Renewable Energy Compliance

Our Director of Product, James Pagonis, once joked in a meeting that “80% of solar companies are in technical default, and they don’t even know it”. And it got us thinking about all the myriad compliance requirements that come with proper asset management in renewables. Our software, PowerHub Lithium, was born out of our founders’ experience consulting with wind and solar energy companies navigating regional compliance requirements. We feel your pain.

I can practically feel your eyes glazing over as I write, but this is important. It can sink your business. Do you even know what all of your regulatory and contractually mandated requirements are? If not, do you know where to find the information? If I were to call you up in five minutes and ask you to list them all off, could you do it, or would you need days or weeks to puzzle it all out?

Compliance is boring. It feels like a necessary evil. So let’s talk about how you can stay ahead of the curve without losing your mind in the details.

Your business is built on 3 pillars: compliance, technical performance, and financial performance. So much time and effort is put into technical and financial performance optimization, so how do you ensure that compliance follows suit?

You’re thinking I’m about to tell you what your requirements are, and that you should know them by heart, but I’m not. The truth is, I don’t know your business better than you. I haven’t seen your contracts, and I don’t know where you operate, and these things matter.

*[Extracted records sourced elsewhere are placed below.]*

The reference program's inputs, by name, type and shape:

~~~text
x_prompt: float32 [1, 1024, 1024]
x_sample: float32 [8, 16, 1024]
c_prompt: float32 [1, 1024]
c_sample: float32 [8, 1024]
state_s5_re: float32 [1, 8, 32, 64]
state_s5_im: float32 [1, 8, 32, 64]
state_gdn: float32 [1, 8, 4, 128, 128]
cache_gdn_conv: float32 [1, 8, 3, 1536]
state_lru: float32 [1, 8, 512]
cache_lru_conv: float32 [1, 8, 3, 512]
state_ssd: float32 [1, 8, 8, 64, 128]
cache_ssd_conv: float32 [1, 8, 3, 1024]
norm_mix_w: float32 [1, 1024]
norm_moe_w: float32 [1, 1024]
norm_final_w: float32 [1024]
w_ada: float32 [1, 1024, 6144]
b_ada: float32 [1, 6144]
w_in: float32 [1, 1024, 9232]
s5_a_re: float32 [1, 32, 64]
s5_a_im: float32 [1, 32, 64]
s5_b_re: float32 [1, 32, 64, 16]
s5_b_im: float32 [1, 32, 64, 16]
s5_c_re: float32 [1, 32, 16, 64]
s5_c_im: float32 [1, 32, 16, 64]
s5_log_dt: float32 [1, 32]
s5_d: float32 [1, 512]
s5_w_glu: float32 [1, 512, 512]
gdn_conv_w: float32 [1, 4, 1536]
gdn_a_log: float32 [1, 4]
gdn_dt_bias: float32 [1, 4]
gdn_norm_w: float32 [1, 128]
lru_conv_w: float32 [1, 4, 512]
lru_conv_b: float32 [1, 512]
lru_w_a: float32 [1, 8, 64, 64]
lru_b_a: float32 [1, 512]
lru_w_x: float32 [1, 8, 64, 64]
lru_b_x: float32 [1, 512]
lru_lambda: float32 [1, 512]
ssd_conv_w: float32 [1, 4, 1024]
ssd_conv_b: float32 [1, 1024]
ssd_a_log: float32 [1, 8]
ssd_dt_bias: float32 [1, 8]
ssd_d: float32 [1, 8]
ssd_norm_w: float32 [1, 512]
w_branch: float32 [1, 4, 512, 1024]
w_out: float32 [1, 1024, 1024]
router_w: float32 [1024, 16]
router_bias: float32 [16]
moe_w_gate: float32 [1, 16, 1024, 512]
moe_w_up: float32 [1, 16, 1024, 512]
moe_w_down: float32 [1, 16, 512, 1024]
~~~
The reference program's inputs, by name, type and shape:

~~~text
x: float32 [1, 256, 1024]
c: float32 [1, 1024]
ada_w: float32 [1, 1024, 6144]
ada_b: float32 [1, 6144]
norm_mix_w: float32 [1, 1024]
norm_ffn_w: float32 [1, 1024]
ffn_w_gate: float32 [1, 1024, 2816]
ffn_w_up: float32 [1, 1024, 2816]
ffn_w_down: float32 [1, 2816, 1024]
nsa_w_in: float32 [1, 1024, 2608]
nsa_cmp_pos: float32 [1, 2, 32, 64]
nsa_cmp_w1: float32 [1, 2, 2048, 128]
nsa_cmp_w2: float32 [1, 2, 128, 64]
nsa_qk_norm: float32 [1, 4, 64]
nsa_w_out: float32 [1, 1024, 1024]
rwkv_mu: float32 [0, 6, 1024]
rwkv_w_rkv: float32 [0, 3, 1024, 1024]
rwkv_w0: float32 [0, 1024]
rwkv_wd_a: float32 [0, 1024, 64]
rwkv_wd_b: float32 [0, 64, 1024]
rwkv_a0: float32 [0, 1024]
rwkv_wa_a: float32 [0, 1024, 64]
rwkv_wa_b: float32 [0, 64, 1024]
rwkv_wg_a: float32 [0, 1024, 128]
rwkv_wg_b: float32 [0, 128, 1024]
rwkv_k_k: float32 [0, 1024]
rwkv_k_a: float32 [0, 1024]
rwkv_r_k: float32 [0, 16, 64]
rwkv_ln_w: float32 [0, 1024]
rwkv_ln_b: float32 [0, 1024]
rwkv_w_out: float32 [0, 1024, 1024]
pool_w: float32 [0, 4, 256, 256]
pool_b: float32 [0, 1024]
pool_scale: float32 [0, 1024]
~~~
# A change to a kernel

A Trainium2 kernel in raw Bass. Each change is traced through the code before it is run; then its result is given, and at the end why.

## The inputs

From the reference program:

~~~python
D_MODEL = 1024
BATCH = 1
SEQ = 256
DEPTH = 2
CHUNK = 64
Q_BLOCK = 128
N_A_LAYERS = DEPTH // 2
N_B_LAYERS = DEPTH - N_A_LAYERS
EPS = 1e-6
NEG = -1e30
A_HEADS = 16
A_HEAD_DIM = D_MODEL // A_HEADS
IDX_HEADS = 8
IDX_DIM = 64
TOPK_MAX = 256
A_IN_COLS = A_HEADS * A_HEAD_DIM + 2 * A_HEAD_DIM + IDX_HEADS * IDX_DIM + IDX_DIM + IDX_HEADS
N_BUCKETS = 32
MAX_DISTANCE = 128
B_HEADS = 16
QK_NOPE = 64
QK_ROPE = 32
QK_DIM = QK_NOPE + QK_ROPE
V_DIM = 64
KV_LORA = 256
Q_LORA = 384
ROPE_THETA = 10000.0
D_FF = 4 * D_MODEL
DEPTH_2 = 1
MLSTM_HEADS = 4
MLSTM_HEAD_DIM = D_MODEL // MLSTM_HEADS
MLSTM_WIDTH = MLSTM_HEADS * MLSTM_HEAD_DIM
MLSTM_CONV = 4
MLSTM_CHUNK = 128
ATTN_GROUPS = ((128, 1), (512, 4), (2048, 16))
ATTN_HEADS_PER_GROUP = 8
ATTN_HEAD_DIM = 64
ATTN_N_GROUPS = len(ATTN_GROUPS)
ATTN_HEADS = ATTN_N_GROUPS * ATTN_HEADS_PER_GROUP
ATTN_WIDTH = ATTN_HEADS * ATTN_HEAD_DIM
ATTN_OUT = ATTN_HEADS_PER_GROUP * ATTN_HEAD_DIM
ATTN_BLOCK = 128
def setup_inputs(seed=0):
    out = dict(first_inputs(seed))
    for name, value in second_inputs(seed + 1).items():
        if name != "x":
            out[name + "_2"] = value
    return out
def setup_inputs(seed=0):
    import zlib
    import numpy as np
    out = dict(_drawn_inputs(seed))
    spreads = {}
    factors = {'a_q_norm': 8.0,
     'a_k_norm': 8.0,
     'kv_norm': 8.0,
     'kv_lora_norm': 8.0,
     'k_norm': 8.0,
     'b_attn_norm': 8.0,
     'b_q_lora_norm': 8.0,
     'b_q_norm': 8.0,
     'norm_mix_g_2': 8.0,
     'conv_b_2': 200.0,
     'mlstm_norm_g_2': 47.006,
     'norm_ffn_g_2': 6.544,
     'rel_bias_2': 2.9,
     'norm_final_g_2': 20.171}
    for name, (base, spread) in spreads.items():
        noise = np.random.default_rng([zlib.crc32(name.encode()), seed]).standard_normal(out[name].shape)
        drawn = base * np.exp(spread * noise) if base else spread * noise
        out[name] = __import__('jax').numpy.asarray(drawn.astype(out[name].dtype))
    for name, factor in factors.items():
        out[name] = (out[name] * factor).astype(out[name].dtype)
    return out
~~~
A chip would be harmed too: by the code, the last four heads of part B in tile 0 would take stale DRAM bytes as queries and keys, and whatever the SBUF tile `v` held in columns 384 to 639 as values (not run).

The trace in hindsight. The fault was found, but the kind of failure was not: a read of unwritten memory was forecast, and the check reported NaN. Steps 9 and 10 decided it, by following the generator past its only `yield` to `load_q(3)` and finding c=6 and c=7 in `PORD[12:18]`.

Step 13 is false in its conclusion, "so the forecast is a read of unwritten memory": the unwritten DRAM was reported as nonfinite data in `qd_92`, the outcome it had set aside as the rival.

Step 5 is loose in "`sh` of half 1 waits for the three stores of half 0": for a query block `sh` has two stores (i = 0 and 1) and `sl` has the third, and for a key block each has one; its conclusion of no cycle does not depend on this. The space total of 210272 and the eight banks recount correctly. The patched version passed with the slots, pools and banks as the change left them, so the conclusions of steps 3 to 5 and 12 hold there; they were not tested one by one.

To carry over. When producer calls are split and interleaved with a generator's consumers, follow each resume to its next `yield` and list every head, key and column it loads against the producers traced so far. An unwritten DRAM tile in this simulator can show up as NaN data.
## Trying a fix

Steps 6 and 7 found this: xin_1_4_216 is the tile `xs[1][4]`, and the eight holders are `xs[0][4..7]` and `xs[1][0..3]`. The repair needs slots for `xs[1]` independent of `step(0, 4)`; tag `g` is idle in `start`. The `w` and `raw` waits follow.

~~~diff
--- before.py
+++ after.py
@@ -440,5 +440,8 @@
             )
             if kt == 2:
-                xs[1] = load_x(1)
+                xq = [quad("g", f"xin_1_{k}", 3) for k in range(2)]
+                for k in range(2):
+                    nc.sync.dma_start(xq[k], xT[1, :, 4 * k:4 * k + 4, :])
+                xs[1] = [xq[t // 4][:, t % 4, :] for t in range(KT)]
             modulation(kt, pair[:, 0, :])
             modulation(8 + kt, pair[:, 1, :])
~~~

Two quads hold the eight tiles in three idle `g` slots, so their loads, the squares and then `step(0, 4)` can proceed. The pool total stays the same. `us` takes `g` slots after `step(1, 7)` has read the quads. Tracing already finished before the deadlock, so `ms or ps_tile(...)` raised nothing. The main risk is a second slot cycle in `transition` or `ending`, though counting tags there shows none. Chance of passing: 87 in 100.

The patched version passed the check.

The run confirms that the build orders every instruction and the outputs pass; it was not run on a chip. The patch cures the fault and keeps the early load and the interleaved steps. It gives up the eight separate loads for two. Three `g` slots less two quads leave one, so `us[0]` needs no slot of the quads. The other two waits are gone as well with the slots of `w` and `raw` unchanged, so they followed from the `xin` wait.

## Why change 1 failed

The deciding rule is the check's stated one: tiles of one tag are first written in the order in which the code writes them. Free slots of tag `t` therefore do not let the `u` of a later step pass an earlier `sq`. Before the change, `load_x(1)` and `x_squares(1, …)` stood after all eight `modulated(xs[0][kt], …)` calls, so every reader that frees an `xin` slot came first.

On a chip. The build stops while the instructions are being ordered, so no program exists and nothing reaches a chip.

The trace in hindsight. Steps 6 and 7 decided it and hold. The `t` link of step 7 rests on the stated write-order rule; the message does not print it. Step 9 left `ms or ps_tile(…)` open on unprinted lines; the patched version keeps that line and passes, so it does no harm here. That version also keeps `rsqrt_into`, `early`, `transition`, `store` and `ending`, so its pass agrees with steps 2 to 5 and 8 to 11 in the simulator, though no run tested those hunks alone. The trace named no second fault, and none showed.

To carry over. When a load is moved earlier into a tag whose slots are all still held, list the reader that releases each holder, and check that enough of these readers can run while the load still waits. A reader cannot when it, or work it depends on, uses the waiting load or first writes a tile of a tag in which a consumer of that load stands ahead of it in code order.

I think knowing the details is overrated, and that more often than not, you just need to know how to find them quickly, and to trust that you’re using the right tools to automate as much of the process as you can.

Centralize Document Storage

Chances are, you won’t hold on to your renewable assets forever, you’ll get to the point in your project’s lifecycle where you need to sell, and due diligence requirements are no joke. Instead of relying on Microsoft Office Suite, leaving one team member with the “keys to the castle” as far as your legal documents go, get transparent and centralize document storage. You may be tempted to go to Dropbox, but this isn’t secure. There’s no dual authentication, and since it can be downloaded and shared, you lose control over access. You also lose version control.

You’ll need to disclose your obligations come time for due diligence and support them with the right documentation, and you can’t very well do that if: 1) Only one person knows where the file is stored and controls access to it, 2) you can’t guarantee that it hasn’t been securely stored and maintained, and 3) your version control has gone out the window.

Create a Better Compliance History

If you’ve been in renewables for any length of time, you’ve probably dealt with stakeholder activism in one form or another. You need to protect yourself and your business by ensuring that you handle these situations in the best way possible, with clarity in your communications, and complete transparency in your actions. Meaning, you need tools to track the steps you take to work through these issues.

You know you need records. You probably track your project data, your PPAs, your invoices, your stakeholder engagements. Take a little bit of that project management expertise, and apply it to your regulatory and contractual obligations.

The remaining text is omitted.